Назавтра до прихода дедушки, как только я сделал уроки, бабушка попросила меня продолжить чтение книги:
— Вэн зэйдэ вэт кумэн, весту лэйэнен фар им, ун дос из фар мир! (Когда дедушка придет, ты почитаешь ему, а это для меня! – идиш.)
Выслушав мое чтение, бабушка с таким же интересом слушала и то, что я читал дедушке. Ну, а я не ограничивал себя двумя чтениями и, несмотря на запрещение бабушки, тайком протаскивал книгу в кровать и ночью, забравшись под одеяло с фонариком, продолжал чтение книги. Так что «Зельманцы» Кульбака была единственной книгой, главы которой я читал в один день трижды! И, наверное, не отказался бы прочесть и пять раз, если бы папа и мама не читали эту книгу сами.
Лишь одно меня мучило, – что такую интересную книгу на белорусском языке я не могу пересказать друзьям: слишком она была еврейской, чтобы ее пересказывать: а я, честно скажу, в то время, как-то боялся говорить про еврейство. Не те были времена…
ПИСАТЕЛЬ
В школе, когда мы читали «Недоросля», учитель литературы, рассказывая о Фонвизине, отметил, что в старости больной, разбитый параличом писатель, ежедневно проезжал на карете мимо университета и громко кричал, чтобы слышали студенты:
— Вот к чему меня привела литература! Никогда не становитесь литераторами!
Закончив рассказ, учитель улыбнулся и, внимательно посмотрев на класс, спросил:
— Надеюсь, никто из вас не хочет быть писателем?

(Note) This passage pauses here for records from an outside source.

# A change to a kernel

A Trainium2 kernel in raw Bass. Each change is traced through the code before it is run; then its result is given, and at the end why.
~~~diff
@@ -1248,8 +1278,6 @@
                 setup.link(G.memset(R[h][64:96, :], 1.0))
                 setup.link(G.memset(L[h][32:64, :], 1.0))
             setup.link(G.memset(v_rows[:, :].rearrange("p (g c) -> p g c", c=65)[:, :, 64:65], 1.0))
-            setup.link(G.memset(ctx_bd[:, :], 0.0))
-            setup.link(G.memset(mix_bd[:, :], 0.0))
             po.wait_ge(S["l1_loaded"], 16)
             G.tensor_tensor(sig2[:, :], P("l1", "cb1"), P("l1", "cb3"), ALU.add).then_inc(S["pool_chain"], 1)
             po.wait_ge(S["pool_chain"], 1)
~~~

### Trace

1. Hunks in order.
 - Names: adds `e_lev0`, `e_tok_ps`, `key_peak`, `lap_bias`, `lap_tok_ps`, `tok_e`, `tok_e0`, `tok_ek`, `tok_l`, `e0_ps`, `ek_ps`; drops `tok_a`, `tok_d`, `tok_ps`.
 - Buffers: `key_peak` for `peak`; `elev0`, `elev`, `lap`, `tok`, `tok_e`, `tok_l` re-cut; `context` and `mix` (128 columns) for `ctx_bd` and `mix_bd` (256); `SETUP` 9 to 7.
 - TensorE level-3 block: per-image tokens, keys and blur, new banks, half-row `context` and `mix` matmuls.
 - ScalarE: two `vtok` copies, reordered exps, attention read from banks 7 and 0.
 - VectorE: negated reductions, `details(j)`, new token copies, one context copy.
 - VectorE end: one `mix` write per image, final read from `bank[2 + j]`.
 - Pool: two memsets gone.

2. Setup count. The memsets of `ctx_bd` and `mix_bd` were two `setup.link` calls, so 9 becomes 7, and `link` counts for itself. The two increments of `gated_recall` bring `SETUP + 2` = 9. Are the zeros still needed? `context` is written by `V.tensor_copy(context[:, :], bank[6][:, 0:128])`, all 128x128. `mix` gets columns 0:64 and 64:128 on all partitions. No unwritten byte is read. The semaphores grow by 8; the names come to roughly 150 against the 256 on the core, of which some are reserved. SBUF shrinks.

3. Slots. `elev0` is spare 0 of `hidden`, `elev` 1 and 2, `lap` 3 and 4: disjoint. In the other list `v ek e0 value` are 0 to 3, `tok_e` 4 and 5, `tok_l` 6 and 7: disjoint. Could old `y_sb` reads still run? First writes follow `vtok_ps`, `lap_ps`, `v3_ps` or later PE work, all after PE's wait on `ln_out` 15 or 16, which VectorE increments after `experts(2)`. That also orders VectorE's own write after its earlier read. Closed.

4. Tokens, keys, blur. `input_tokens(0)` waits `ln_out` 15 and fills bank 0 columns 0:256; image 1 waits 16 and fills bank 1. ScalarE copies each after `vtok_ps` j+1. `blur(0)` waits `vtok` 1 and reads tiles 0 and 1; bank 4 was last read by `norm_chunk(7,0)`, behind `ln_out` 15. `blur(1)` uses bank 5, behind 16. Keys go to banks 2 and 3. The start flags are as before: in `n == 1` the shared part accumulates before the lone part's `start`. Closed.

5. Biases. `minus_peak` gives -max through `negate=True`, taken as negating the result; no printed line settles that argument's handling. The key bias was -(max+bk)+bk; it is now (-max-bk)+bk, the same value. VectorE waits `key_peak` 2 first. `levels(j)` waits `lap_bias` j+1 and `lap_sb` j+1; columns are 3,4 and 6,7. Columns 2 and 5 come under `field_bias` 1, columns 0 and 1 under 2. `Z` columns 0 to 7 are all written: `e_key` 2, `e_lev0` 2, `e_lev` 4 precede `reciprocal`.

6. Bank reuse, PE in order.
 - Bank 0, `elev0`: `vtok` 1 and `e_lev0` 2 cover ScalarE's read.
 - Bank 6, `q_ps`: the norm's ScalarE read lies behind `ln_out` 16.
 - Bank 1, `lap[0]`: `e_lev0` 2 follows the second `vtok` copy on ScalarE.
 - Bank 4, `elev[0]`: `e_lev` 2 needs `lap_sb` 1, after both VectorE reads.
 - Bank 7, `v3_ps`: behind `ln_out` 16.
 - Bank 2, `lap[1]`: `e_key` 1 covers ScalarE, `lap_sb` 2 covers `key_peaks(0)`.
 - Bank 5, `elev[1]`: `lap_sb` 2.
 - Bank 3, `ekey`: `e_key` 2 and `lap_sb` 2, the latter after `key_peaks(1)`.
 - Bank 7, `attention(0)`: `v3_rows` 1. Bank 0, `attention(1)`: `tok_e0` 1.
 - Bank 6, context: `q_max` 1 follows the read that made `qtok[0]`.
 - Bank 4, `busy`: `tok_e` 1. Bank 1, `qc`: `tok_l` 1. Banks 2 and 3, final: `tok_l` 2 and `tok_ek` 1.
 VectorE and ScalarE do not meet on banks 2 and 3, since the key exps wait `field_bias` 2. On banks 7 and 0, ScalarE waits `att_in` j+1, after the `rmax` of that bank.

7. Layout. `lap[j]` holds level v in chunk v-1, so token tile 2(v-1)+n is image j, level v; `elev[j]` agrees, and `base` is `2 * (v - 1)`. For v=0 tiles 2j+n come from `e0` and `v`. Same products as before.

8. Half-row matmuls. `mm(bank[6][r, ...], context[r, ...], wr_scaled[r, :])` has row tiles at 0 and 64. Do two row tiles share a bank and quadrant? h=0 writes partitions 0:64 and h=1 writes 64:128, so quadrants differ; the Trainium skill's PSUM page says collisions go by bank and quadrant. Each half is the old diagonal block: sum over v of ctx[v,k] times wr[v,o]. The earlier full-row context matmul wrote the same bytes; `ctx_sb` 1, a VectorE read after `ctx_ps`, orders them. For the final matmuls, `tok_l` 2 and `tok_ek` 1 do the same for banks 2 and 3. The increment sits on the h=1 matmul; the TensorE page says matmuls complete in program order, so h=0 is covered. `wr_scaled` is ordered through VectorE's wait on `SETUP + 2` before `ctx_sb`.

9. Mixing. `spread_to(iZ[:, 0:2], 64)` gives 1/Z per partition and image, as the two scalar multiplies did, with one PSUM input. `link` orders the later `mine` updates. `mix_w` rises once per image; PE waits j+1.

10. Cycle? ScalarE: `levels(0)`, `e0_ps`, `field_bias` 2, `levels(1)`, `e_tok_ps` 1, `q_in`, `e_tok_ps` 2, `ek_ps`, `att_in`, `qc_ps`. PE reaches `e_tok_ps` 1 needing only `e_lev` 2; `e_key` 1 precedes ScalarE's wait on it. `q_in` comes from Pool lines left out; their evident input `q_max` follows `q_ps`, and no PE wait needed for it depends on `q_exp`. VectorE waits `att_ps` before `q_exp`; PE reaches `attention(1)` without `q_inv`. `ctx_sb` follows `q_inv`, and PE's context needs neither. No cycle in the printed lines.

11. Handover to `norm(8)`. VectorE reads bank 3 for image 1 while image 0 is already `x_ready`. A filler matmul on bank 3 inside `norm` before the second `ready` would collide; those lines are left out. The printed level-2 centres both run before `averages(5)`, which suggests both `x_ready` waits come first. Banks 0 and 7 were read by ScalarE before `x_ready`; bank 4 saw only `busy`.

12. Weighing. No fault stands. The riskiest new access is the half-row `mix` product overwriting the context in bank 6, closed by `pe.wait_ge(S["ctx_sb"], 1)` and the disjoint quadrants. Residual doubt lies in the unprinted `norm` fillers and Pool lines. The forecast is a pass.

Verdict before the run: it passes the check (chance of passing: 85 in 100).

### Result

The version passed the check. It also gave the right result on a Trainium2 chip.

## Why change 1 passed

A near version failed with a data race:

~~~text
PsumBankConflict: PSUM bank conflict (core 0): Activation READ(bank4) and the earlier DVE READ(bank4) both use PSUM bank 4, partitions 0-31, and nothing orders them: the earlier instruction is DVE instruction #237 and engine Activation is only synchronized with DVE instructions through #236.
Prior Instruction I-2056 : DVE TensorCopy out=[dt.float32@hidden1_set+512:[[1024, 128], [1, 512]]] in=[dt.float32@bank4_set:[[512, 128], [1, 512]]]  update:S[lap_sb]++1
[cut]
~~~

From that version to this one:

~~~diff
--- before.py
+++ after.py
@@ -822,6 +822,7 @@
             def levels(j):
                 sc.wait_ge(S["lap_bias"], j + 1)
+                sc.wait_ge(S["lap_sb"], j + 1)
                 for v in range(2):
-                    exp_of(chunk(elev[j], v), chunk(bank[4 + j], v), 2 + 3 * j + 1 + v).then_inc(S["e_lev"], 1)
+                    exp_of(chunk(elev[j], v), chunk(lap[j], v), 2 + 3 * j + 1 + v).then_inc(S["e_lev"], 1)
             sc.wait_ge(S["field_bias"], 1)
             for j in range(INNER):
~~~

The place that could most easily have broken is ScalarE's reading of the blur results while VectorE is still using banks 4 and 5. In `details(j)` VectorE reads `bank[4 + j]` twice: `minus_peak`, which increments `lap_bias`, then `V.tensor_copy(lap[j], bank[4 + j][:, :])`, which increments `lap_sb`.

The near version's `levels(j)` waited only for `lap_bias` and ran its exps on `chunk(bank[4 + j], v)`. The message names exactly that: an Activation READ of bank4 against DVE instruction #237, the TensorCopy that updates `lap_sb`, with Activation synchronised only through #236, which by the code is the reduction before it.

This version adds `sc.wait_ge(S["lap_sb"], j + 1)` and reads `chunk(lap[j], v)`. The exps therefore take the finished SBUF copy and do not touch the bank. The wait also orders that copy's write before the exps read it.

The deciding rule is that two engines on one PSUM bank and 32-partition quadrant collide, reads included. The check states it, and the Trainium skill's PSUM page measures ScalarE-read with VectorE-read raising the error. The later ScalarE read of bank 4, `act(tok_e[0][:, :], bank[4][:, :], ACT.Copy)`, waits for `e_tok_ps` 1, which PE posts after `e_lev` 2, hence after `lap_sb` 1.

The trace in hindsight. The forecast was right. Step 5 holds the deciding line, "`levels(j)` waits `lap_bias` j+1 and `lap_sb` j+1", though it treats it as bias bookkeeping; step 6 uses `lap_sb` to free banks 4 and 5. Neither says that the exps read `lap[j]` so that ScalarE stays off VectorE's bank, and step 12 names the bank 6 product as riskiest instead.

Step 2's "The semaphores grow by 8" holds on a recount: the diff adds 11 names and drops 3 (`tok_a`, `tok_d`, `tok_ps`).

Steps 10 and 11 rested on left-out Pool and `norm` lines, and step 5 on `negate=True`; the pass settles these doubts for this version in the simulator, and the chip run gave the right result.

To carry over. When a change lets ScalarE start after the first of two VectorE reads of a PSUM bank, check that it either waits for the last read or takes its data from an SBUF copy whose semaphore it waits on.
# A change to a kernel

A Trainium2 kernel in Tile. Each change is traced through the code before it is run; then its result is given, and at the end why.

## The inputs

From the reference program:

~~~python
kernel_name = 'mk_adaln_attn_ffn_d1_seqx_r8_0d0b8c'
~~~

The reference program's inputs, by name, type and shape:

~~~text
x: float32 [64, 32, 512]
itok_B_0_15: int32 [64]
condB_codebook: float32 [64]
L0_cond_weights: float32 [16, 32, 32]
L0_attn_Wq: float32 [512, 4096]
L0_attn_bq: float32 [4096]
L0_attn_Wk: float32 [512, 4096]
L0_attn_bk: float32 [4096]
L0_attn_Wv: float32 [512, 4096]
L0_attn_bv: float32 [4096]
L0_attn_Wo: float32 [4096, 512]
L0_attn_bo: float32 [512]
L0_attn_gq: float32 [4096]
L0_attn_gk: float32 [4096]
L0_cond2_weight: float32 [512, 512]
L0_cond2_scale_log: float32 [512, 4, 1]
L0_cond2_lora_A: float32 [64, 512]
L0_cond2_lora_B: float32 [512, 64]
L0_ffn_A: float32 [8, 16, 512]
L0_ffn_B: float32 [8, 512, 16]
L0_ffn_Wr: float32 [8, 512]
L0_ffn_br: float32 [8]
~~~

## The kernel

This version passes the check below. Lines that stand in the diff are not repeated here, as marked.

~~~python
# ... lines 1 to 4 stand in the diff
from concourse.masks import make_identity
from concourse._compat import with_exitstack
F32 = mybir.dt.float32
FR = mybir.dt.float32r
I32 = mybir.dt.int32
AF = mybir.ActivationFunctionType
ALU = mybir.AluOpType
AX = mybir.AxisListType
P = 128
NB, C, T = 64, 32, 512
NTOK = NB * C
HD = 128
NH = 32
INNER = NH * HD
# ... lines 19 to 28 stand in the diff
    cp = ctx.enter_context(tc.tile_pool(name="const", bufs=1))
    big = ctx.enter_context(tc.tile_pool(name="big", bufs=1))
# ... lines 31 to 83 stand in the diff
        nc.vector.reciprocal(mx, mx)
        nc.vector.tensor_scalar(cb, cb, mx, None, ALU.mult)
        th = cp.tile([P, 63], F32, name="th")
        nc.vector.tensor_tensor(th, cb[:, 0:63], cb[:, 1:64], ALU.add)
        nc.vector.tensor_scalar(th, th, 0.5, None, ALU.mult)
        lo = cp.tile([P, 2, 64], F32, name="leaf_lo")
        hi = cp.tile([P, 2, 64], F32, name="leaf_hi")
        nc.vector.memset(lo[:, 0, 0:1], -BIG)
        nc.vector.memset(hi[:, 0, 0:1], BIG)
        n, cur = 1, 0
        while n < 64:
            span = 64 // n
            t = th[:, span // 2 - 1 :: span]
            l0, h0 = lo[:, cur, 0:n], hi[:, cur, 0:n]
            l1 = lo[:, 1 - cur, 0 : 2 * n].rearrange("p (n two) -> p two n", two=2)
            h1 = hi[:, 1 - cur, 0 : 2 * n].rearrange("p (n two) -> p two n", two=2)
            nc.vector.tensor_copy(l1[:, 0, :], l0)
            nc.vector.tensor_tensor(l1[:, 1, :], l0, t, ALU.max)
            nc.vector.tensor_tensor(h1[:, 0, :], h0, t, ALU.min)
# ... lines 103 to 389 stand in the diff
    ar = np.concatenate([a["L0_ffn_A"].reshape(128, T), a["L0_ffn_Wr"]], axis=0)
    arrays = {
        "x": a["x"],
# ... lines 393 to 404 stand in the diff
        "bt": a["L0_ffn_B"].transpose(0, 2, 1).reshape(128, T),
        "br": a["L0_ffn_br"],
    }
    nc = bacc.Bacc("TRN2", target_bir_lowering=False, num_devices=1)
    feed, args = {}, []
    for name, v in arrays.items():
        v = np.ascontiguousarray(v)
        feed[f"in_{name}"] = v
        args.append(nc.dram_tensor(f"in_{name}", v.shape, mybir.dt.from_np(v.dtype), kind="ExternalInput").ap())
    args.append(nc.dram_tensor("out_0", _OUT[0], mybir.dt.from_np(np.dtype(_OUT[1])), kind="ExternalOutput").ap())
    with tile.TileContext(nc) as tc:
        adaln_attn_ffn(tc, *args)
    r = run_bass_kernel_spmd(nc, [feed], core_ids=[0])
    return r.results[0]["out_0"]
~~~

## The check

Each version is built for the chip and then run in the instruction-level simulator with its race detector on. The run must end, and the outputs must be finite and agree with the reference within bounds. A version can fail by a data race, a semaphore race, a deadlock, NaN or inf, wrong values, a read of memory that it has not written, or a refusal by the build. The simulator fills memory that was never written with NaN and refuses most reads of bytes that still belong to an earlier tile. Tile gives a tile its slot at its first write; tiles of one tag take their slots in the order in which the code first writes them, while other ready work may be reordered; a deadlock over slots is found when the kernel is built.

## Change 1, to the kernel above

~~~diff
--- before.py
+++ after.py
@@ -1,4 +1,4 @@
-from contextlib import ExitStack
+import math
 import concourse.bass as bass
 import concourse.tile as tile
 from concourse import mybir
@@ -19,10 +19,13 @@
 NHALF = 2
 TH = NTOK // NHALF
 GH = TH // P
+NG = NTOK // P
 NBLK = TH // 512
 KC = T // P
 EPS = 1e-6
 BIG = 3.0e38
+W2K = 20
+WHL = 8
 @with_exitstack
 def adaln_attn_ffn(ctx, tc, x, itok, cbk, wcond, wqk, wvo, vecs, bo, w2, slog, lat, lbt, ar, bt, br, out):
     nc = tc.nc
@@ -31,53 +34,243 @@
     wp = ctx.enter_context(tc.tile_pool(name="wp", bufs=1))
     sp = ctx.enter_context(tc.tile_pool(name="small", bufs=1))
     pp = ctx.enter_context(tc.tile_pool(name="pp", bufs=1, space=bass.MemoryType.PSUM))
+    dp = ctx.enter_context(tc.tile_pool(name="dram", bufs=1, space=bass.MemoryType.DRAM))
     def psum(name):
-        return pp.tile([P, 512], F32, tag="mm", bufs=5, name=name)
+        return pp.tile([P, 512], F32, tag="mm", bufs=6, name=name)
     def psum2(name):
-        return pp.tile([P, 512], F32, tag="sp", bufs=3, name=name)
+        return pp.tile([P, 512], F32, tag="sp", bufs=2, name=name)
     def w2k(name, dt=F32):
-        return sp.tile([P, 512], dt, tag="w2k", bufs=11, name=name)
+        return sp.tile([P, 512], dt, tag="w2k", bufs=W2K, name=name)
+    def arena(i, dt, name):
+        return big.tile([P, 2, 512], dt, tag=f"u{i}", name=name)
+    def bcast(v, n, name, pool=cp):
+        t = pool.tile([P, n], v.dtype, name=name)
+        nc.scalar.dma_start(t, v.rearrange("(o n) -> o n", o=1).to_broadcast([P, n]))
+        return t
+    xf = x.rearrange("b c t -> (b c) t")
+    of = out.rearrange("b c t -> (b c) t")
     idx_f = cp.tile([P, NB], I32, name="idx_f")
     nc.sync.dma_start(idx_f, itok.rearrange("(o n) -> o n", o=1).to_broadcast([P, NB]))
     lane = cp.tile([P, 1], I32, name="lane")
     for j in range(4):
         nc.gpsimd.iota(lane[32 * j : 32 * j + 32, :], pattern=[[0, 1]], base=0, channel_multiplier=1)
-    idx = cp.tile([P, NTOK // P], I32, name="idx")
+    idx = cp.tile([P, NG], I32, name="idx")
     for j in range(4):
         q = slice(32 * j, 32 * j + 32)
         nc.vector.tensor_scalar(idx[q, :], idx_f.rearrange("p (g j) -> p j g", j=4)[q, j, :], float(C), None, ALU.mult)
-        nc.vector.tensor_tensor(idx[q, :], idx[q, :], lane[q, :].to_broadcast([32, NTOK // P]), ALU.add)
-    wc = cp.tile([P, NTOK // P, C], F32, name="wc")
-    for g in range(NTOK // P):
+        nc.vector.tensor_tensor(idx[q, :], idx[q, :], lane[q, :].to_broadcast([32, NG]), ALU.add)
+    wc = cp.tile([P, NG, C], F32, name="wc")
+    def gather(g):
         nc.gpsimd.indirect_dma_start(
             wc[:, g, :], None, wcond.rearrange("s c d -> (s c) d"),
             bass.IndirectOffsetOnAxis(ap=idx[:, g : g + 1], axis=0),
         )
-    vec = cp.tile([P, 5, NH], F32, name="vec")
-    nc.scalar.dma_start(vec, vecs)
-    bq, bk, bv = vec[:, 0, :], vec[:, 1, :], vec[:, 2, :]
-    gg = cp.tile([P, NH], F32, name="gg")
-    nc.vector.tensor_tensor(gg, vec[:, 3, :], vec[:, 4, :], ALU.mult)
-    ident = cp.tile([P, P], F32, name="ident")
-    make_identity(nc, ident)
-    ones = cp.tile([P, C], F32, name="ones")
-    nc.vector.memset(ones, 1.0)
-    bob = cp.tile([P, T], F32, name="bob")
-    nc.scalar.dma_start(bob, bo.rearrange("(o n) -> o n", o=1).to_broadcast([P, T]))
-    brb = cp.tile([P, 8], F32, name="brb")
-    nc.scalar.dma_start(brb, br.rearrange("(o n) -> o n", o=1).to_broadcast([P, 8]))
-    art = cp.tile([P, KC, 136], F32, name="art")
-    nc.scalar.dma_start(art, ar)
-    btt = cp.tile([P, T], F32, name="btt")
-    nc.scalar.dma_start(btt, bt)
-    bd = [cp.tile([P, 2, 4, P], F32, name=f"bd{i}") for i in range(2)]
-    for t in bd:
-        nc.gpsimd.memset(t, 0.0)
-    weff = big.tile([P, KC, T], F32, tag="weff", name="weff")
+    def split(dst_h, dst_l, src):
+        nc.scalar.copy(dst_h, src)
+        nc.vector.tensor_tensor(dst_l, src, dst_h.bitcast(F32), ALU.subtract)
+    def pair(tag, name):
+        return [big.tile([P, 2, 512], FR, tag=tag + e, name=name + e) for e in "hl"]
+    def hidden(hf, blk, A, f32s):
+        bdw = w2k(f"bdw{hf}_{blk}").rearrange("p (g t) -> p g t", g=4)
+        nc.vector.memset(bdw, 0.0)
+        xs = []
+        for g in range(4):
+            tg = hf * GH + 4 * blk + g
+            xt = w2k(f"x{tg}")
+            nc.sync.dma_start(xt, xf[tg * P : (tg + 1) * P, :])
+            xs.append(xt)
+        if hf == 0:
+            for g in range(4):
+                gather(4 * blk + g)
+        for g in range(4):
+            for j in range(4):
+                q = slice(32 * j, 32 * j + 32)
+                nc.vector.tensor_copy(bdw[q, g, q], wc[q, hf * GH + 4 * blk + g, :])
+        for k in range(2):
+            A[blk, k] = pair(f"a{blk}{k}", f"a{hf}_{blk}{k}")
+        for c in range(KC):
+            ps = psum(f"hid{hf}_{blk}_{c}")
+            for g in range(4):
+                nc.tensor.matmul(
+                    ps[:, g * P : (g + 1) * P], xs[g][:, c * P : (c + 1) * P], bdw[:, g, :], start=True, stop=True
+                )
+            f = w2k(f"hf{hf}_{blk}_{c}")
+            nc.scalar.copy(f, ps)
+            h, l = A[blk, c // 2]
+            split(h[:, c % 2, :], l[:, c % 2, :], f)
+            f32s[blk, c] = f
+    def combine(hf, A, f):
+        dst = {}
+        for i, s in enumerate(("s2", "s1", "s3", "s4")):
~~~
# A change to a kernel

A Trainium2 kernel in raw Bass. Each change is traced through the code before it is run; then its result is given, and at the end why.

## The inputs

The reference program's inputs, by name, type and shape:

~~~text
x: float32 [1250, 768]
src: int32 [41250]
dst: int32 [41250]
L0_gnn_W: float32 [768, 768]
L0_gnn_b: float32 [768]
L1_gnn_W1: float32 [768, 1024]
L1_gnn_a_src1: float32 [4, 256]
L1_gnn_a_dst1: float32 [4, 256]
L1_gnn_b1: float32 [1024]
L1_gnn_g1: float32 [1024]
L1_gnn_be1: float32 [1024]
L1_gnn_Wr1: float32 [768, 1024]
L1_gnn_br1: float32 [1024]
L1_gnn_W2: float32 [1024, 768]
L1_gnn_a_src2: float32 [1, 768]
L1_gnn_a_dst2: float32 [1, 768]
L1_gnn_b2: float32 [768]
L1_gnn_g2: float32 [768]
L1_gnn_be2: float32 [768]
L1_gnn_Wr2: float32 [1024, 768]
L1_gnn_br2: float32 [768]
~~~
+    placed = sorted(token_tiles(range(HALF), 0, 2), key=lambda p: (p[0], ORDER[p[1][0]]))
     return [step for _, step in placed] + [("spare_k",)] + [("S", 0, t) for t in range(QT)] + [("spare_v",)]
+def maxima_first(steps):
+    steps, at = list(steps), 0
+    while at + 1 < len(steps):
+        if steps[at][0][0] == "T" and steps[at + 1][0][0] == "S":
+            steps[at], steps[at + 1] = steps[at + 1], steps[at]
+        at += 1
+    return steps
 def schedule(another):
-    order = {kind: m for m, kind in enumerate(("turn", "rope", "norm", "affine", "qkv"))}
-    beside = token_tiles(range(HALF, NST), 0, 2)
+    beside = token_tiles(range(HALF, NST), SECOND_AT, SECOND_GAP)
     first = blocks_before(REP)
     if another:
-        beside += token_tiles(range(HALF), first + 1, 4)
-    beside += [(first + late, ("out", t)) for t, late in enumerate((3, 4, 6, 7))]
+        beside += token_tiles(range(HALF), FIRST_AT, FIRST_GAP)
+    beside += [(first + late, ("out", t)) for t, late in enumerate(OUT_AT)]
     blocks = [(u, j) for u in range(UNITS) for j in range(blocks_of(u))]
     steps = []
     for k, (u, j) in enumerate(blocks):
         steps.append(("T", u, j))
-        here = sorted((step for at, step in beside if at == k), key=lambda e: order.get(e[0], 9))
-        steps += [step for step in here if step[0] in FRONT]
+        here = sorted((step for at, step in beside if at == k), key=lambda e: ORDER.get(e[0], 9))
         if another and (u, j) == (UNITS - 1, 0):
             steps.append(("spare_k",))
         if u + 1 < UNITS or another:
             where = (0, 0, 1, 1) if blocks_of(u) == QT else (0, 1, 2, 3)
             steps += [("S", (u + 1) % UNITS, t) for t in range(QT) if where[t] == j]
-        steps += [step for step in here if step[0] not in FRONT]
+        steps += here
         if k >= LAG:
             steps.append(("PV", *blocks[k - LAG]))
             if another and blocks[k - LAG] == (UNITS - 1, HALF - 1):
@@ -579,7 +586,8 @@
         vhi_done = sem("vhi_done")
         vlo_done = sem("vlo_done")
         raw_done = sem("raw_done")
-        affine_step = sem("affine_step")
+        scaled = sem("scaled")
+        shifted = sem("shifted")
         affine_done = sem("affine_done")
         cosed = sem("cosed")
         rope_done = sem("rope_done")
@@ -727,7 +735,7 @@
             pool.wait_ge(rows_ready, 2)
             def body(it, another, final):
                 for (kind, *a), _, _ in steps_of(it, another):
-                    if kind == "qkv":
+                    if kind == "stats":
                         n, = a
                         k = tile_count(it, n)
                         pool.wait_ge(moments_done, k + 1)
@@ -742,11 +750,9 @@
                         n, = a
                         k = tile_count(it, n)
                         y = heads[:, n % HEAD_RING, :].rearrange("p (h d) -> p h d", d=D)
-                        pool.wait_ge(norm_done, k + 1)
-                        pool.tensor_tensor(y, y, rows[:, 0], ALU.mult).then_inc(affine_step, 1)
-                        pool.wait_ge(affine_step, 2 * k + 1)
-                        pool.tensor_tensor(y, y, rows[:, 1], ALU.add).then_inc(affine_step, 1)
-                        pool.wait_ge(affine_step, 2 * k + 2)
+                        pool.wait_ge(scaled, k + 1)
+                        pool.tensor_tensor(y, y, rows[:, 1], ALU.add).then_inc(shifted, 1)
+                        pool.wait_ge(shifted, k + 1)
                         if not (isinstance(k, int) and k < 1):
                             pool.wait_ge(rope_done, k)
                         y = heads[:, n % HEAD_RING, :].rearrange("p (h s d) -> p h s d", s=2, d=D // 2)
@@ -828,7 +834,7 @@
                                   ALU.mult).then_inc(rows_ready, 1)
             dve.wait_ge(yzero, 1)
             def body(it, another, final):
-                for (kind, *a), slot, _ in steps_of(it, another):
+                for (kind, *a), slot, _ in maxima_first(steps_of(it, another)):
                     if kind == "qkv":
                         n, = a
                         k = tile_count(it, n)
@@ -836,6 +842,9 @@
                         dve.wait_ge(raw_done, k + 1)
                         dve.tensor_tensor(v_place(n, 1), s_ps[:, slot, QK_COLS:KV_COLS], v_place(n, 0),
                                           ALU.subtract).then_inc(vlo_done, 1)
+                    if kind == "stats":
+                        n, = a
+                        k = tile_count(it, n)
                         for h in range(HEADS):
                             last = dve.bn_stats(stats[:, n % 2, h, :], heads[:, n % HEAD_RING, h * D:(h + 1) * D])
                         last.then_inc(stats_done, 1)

Я к тому времени уже хотел стать писателем, но об этом знали только дома. Рассказ о Фонвизине меня очень расстроил. Придя домой, я стал ждать дедушку с работы: я его считал главным в вопросах литературы — больше, чем он, в нашем доме не читал никто, ибо он начал читать еще до революции.
С работы дедушка приходил поздно, у него в бухгалтерии всегда был баланс, как он говорил, и этот баланс готовили, чуть ли не с начала месяца.
Меня отправляли спать, но я ждал. И дождался. Когда бабушка подала дедушке ужин, я подсел к нему и рассказал про Фонвизина, закончив свой рассказ вопросом:
— Как ты думаешь, дедушка, писателем хорошо быть или плохо?
— Как сказать?! – философски начал дедушка. — С одной стороны, хорошо, с другой – плохо! Возьмем Пушкина… — дедушка задумался, вспоминая жизнь поэта.
И тут бабушка, внимательно слушавшая наш разговор, перебила дедушку:
— Вос зогсту, Анчэ! А бух шрайбн из а гутэ зах! Вэн Фан-ви-зи (бабушка имя автора «Недоросля» произнесла по слогам, потеряв последнюю букву) из ныт гэвэн а шрайбэр, волтн мир ныт гывуст, вос эр зогт! Ду вэйст, вос hот гэзогт Нонэ дэр крумэр коп мит цэн йор цурик? Ныт! (Что ты говоришь, Анча! Писать книги хорошее дело! Если бы этот Фон-ви-зи не был писателем, ты бы не знал, что он говорил! Ты знаешь, что говорил Ноня кривая голова десять лет назад? Нет! – идиш.) – и, повернувшись ко мне, сказала:
— Шрайб, зуналэ! С’вэт кумэн ди цайт, ун ундзэр зуналэ вэт шрайбн а гройс бух! Ун алэ мэнчн вэлн висн вэгн зайн бобэ ун зайн зэйдэ, ун зайн татэ, ун зайн мамэ, ун зайн штэтл! Вэгн ундз! (Пиши, сыночек! Придет время, и наш сыночек напишет большую книгу! И все люди будут знать про его бабушку, и про его дедушку, и про его папу, и про его маму, и про его местечко! Про нас! – идиш.)
Погладив меня по голове, она добавила:
— Их глэйб! (Я верю! – идиш.)
Увы, большую книжку я не написал. Но пишу и о бабушке, и о дедушке, и о папе, и о маме, и о нашем местечке.